Extracted records →
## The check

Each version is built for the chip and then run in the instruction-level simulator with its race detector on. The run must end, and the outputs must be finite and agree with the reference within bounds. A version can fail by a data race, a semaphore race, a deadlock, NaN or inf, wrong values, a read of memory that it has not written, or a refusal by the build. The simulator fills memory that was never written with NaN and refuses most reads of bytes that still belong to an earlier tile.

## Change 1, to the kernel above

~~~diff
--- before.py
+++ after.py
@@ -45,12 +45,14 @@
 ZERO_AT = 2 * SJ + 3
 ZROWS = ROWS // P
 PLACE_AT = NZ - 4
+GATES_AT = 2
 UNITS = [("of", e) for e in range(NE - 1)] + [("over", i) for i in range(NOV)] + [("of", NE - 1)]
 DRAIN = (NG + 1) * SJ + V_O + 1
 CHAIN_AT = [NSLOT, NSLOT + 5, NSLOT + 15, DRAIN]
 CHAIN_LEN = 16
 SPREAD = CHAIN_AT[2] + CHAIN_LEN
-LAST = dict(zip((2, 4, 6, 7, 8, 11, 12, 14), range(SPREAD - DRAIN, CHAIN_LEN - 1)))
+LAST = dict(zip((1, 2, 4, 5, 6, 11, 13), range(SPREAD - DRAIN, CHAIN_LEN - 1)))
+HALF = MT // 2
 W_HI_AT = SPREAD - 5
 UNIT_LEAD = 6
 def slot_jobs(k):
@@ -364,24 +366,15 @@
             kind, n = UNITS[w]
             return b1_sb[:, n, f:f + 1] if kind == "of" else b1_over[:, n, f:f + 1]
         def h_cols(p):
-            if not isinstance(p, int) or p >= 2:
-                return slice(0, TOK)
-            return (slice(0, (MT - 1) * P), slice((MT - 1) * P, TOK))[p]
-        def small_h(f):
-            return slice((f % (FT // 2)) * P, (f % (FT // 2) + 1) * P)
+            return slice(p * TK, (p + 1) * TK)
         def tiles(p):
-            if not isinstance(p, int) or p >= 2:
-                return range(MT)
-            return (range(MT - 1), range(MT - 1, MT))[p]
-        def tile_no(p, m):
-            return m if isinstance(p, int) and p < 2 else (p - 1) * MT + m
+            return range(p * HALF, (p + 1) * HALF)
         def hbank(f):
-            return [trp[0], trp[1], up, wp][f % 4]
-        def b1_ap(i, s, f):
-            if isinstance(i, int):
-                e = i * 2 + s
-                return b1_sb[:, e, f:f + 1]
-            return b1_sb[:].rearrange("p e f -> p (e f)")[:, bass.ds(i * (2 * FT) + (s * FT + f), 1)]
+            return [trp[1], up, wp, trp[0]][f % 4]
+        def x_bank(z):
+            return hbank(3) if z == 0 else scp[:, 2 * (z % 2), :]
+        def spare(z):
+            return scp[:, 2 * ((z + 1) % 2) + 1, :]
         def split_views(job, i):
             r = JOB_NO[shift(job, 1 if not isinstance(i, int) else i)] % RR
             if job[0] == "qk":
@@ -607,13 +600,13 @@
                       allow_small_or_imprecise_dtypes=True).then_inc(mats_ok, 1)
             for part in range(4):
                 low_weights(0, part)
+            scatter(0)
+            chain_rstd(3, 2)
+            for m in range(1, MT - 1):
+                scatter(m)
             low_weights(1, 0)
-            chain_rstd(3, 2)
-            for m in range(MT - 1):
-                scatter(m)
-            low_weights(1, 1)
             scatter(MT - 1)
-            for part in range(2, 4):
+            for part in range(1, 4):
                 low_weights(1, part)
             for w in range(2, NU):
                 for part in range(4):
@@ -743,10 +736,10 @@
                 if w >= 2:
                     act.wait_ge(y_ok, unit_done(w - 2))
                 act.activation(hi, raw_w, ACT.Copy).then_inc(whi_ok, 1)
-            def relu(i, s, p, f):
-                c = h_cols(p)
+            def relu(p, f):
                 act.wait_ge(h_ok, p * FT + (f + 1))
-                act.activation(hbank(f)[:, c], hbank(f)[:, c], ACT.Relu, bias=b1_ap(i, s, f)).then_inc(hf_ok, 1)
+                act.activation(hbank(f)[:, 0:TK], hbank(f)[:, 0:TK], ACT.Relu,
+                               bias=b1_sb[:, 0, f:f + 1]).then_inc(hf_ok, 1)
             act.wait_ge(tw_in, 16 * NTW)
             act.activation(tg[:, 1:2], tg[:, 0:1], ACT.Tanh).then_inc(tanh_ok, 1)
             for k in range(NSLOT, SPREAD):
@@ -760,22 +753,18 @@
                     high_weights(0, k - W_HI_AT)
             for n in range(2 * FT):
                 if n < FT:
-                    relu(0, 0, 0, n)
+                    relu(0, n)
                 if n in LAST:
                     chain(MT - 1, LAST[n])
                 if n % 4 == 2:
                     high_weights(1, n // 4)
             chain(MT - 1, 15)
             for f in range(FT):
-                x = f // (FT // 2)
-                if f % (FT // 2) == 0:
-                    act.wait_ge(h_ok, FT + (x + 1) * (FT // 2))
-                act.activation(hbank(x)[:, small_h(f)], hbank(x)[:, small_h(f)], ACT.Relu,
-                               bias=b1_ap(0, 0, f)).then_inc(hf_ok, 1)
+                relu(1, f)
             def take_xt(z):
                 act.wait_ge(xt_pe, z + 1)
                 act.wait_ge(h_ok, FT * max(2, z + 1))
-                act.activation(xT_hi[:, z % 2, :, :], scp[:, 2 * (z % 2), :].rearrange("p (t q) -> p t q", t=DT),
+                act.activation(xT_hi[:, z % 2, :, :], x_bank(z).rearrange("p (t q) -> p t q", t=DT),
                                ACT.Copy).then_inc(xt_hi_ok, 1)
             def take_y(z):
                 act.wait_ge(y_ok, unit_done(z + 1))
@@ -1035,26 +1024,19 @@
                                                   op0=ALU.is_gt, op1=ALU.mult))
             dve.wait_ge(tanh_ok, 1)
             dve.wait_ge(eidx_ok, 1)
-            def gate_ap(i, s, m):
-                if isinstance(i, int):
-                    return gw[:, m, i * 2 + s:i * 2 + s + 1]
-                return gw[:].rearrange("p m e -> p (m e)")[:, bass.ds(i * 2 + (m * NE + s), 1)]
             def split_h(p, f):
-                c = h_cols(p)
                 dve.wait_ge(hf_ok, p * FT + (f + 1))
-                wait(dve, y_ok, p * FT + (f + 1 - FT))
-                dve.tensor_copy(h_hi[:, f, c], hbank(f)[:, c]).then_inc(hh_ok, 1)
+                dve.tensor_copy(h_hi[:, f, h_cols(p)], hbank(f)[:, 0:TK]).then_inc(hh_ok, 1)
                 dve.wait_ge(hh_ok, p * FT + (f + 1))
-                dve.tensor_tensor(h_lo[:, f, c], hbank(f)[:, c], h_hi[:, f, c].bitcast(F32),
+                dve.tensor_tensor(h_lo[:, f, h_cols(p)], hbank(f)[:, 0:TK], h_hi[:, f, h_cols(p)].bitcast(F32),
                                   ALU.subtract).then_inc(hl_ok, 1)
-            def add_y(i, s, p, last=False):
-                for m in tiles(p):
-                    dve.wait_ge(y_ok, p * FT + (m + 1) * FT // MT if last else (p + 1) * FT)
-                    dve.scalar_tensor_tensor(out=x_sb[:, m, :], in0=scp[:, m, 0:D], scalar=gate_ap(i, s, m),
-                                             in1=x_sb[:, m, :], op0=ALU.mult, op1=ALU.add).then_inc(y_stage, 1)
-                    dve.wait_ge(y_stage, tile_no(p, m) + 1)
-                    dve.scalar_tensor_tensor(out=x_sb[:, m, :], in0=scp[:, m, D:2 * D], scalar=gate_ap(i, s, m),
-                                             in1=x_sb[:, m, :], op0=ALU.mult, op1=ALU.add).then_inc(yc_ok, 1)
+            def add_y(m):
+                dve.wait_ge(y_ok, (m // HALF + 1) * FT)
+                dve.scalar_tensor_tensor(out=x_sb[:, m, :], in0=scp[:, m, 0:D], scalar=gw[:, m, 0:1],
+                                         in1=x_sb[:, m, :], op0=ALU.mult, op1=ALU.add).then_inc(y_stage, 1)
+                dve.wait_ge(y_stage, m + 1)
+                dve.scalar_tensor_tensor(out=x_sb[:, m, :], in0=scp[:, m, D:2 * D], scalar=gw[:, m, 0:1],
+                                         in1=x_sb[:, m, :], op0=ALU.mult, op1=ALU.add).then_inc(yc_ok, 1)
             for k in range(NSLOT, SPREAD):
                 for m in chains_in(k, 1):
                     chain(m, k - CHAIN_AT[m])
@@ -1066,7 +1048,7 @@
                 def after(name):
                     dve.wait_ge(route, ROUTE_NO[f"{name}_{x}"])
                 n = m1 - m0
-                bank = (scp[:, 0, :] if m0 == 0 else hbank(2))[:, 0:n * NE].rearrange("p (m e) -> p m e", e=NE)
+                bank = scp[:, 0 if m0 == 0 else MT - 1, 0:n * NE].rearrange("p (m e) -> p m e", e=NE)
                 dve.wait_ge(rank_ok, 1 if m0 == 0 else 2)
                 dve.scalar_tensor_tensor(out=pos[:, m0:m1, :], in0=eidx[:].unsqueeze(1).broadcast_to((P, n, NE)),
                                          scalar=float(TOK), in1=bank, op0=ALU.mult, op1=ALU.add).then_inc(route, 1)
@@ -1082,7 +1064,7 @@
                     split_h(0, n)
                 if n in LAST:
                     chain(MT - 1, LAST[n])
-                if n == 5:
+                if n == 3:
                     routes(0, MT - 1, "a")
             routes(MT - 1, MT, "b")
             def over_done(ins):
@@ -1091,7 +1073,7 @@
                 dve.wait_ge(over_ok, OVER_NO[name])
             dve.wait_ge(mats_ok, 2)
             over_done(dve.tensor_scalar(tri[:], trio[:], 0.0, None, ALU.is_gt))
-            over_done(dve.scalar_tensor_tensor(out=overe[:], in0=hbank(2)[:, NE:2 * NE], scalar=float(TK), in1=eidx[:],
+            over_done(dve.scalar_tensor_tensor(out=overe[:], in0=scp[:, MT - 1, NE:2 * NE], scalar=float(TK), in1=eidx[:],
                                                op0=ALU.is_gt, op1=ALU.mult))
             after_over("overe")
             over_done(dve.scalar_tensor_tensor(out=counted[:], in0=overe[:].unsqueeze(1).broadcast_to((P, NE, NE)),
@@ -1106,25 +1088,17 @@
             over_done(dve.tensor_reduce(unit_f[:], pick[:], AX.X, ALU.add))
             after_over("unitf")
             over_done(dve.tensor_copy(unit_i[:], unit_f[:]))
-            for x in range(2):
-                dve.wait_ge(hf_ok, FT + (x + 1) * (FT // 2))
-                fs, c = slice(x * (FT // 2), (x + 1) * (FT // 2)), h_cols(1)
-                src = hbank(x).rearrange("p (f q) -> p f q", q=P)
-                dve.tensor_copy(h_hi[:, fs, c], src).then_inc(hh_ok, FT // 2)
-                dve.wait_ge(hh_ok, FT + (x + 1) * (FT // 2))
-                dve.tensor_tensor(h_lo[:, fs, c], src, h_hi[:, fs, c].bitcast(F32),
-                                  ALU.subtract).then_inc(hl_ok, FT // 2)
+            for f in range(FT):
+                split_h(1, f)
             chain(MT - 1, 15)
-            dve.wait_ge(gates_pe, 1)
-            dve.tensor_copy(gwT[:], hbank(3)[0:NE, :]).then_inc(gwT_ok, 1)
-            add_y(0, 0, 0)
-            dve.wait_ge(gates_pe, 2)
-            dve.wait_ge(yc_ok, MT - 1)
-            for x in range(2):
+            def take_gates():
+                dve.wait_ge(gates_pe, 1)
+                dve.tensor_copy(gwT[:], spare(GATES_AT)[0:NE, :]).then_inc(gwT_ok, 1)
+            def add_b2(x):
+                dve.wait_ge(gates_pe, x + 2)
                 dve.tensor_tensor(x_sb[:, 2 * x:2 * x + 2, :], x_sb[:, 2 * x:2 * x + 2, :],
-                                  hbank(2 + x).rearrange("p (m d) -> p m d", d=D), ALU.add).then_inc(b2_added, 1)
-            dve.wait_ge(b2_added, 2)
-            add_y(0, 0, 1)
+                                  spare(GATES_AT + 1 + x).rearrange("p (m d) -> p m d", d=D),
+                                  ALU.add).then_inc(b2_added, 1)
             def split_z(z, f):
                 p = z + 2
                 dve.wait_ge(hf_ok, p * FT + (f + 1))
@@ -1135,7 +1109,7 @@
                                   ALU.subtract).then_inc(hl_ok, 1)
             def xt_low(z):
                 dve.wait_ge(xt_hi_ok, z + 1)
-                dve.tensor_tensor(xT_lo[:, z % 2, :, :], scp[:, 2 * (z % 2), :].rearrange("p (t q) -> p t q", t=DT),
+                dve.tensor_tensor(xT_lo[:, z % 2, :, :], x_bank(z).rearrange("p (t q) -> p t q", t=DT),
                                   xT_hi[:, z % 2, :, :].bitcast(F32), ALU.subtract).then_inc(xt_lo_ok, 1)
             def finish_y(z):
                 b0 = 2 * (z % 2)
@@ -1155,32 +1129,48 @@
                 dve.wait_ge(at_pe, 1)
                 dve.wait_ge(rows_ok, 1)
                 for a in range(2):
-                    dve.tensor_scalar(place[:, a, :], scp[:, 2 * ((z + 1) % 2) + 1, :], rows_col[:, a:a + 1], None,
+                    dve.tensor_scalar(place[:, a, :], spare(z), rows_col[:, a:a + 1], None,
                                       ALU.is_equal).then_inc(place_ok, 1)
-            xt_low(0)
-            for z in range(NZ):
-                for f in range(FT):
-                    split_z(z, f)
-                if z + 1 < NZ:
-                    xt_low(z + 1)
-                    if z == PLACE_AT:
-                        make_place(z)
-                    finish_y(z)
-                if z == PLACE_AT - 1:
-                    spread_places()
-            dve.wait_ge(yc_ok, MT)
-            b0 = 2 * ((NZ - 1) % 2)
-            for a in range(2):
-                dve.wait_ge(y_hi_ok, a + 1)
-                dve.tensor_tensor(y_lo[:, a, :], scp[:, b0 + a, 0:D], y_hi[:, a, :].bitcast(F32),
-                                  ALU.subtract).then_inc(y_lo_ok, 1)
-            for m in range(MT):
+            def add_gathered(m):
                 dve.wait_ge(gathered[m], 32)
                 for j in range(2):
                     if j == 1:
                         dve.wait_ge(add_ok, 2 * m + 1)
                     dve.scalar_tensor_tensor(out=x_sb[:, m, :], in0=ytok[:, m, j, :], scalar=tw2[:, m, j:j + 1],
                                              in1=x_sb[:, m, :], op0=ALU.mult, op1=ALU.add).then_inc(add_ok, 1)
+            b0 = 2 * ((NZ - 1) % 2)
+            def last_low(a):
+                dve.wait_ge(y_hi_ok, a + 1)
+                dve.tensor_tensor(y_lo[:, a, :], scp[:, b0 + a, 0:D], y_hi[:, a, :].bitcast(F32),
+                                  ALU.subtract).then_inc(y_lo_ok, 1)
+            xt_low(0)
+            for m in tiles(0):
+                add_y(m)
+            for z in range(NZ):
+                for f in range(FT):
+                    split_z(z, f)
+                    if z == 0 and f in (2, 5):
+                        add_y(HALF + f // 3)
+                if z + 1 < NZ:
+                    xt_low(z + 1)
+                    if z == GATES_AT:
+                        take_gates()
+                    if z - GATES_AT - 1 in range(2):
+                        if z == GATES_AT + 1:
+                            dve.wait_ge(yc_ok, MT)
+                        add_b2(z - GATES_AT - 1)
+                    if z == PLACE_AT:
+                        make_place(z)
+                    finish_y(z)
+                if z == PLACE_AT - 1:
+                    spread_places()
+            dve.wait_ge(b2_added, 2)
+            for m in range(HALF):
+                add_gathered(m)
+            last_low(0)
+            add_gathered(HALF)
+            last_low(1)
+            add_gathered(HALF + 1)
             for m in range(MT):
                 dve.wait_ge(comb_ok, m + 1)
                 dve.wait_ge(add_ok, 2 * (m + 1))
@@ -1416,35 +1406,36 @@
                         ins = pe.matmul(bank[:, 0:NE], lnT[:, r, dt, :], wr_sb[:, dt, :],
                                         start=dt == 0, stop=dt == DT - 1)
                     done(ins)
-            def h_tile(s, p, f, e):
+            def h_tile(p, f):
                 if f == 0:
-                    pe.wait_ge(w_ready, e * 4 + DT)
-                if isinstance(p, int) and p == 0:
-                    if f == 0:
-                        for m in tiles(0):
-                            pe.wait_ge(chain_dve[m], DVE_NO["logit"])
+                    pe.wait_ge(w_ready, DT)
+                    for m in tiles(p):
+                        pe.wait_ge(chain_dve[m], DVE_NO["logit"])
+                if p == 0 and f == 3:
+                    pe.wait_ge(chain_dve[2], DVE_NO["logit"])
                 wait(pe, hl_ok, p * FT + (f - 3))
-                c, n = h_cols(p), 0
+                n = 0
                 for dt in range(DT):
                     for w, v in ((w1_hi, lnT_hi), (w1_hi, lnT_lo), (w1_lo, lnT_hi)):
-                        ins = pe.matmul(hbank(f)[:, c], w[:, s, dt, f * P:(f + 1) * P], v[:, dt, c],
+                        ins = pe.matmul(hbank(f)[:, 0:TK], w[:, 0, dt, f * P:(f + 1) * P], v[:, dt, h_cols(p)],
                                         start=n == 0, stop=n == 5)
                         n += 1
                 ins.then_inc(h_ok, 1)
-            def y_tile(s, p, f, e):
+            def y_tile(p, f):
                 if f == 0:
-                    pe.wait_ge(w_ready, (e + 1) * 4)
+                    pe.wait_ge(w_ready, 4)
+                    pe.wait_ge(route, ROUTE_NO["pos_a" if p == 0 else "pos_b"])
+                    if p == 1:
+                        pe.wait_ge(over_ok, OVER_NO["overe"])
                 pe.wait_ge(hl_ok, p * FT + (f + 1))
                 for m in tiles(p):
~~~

ASSIGNMENT →
Copy out each line of the data above, exactly, if it lies between the line holding "ZROWS = ROWS // P" and the line holding "SPREAD = CHAIN_AT[2] + CHAIN_LEN", inclusive; copy no other line.

EXERCISE SOLUTION →
 ZROWS = ROWS // P
 PLACE_AT = NZ - 4
+GATES_AT = 2
 UNITS = [("of", e) for e in range(NE - 1)] + [("over", i) for i in range(NOV)] + [("of", NE - 1)]
 DRAIN = (NG + 1) * SJ + V_O + 1
 CHAIN_AT = [NSLOT, NSLOT + 5, NSLOT + 15, DRAIN]
 CHAIN_LEN = 16
 SPREAD = CHAIN_AT[2] + CHAIN_LEN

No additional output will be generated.